The excellent course package includes a facilitator’s handbook of over 100 pages written in a clear, consistent style, with several pages devoted to each session. It is a model of thoroughness and simplicity which considerably eases the facilitator’s preparation. All the materials for sessions – handouts, videos, CDs, cards with words or pictures, even pens and post-it notes – are included in the package. Materials are designed to be readily photocopied so that the package can be used time and time again. There are also nine substantial but very pertinent pamphlets and journals provided as resource material (including Janie O’Shea’s 1993 Backhouse Lecture Living the Way). And there is a list of recommended books for a Meeting Library, many of which our Regional Meetings would have.
The success of “Hearts and Minds Prepared” is partly due to its very careful preparation, editing and trialling. Not only are the content, structure, activities and resources excellent, but the words and phrases in notes, introductions and questions seem always very carefully thought about and well-chosen. Such preparation takes time, and this, together with an undertaking that the project would be self-funding leads to its substantial price tag – around $400. Nevertheless we are sure that it is worth paying this for such a professional piece of work and to recoup its value through a series of small group courses.

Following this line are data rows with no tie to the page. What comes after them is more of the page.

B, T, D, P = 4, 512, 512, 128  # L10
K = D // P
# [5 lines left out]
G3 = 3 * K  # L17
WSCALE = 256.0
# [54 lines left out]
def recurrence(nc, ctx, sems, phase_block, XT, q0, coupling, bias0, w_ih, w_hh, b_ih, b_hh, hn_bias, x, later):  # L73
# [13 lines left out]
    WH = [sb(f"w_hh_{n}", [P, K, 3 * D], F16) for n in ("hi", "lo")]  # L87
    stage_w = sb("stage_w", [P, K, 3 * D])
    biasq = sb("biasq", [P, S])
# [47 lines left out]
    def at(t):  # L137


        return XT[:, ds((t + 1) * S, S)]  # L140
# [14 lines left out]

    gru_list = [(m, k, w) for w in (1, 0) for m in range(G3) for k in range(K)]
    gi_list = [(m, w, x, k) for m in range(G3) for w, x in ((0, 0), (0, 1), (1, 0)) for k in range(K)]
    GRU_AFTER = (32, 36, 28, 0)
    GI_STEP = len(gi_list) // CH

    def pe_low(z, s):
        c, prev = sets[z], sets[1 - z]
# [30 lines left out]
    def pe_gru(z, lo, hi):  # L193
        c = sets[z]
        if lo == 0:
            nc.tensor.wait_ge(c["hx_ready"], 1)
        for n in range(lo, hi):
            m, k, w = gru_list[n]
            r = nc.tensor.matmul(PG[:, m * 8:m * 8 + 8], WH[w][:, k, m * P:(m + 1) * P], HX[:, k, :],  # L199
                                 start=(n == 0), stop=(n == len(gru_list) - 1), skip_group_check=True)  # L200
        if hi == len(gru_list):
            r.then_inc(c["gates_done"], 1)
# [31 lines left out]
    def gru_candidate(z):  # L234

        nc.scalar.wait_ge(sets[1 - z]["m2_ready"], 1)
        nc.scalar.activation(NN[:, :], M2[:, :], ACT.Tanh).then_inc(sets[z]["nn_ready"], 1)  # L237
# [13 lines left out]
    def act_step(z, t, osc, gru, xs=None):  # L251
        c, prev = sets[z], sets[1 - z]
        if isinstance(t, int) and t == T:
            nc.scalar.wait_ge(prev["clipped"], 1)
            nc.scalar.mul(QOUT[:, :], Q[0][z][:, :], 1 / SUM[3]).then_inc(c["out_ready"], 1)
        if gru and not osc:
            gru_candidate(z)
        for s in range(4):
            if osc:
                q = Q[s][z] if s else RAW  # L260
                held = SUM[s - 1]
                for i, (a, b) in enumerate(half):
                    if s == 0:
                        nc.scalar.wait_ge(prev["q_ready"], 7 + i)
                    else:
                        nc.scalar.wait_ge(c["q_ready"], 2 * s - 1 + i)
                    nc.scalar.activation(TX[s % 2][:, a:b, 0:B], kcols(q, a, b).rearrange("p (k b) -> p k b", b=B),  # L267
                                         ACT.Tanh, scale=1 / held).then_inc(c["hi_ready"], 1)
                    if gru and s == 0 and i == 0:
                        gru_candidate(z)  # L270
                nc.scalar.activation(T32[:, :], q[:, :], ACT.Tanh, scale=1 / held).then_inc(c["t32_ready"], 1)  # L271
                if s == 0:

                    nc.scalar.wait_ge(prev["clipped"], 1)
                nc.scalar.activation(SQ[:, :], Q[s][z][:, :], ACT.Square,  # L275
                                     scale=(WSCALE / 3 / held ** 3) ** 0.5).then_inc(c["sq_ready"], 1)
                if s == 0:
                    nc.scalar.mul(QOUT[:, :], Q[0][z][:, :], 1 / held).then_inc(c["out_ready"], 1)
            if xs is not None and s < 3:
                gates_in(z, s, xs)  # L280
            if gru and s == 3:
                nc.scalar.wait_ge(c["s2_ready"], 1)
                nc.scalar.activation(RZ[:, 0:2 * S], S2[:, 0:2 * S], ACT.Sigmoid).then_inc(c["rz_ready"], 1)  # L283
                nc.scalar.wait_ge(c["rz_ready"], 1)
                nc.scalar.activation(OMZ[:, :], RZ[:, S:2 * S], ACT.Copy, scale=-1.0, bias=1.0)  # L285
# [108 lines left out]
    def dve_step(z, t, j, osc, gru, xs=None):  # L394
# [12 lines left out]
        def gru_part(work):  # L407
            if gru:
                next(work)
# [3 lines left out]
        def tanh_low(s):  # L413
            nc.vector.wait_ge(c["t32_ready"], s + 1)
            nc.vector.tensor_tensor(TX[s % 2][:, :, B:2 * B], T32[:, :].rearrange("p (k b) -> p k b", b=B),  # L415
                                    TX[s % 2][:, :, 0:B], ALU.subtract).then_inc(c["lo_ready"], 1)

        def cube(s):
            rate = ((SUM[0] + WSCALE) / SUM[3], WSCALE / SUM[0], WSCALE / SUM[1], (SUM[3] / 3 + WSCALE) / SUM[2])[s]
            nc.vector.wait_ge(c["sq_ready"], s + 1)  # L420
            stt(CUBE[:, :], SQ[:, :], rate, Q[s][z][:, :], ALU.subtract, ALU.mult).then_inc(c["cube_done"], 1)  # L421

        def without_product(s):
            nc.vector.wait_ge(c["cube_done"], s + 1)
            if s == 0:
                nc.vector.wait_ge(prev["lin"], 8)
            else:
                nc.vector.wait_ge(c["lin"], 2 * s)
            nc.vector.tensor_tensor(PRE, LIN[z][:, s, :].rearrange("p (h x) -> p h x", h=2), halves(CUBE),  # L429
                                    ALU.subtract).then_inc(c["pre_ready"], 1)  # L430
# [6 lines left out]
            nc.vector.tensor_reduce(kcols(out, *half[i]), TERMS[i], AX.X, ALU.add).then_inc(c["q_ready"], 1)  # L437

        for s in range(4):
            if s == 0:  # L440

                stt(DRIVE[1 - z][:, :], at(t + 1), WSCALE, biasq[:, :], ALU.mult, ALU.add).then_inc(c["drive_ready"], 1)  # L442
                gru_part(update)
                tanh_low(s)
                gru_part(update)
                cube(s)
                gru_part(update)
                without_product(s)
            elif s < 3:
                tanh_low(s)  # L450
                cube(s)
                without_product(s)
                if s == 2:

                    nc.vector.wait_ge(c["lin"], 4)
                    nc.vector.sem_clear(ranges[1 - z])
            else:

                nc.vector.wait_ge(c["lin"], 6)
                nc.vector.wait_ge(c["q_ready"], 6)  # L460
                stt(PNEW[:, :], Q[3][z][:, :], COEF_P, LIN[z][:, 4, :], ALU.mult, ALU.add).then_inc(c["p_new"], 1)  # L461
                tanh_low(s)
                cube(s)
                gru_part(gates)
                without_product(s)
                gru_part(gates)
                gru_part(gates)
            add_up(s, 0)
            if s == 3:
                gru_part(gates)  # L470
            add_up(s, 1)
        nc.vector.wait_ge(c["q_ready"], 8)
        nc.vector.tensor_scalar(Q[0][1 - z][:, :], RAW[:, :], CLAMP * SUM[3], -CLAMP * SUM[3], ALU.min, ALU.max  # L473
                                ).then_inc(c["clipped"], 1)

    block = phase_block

Another aspect of the care put into the course is the insistence by its developers that would-be facilitators undertake a day’s training before the package is used – something which is relatively easy to organise in UK, if a bigger job than expected because of its success – but more tricky for Australian purchasers. By an accumulation of coincidences, I participated in training in Exeter even though at the time there was no expectation that we would buy the package, but as a result I am now authorised to train potential facilitators in Australia.
I feel that this course-specific training is useful, even for those well-versed in facilitation in general. It focuses on trainees participating in, and taking turns in leading, the specific sorts of activity the course entails – but with the training content focused on the process of facilitation rather than course content. I and others feel that the training allowed us to approach each week’s content confident about the facilitation methods and activities involved. My major experience as a trainer is in South Australia where sixteen potential facilitators met in two groups. We all found the days extraordinarily worthwhile – some said that they found it an important and deep event even if they did not become facilitators. If there is any interest, I have agreed to offer a training day at Yearly Meeting in Hobart in 2007.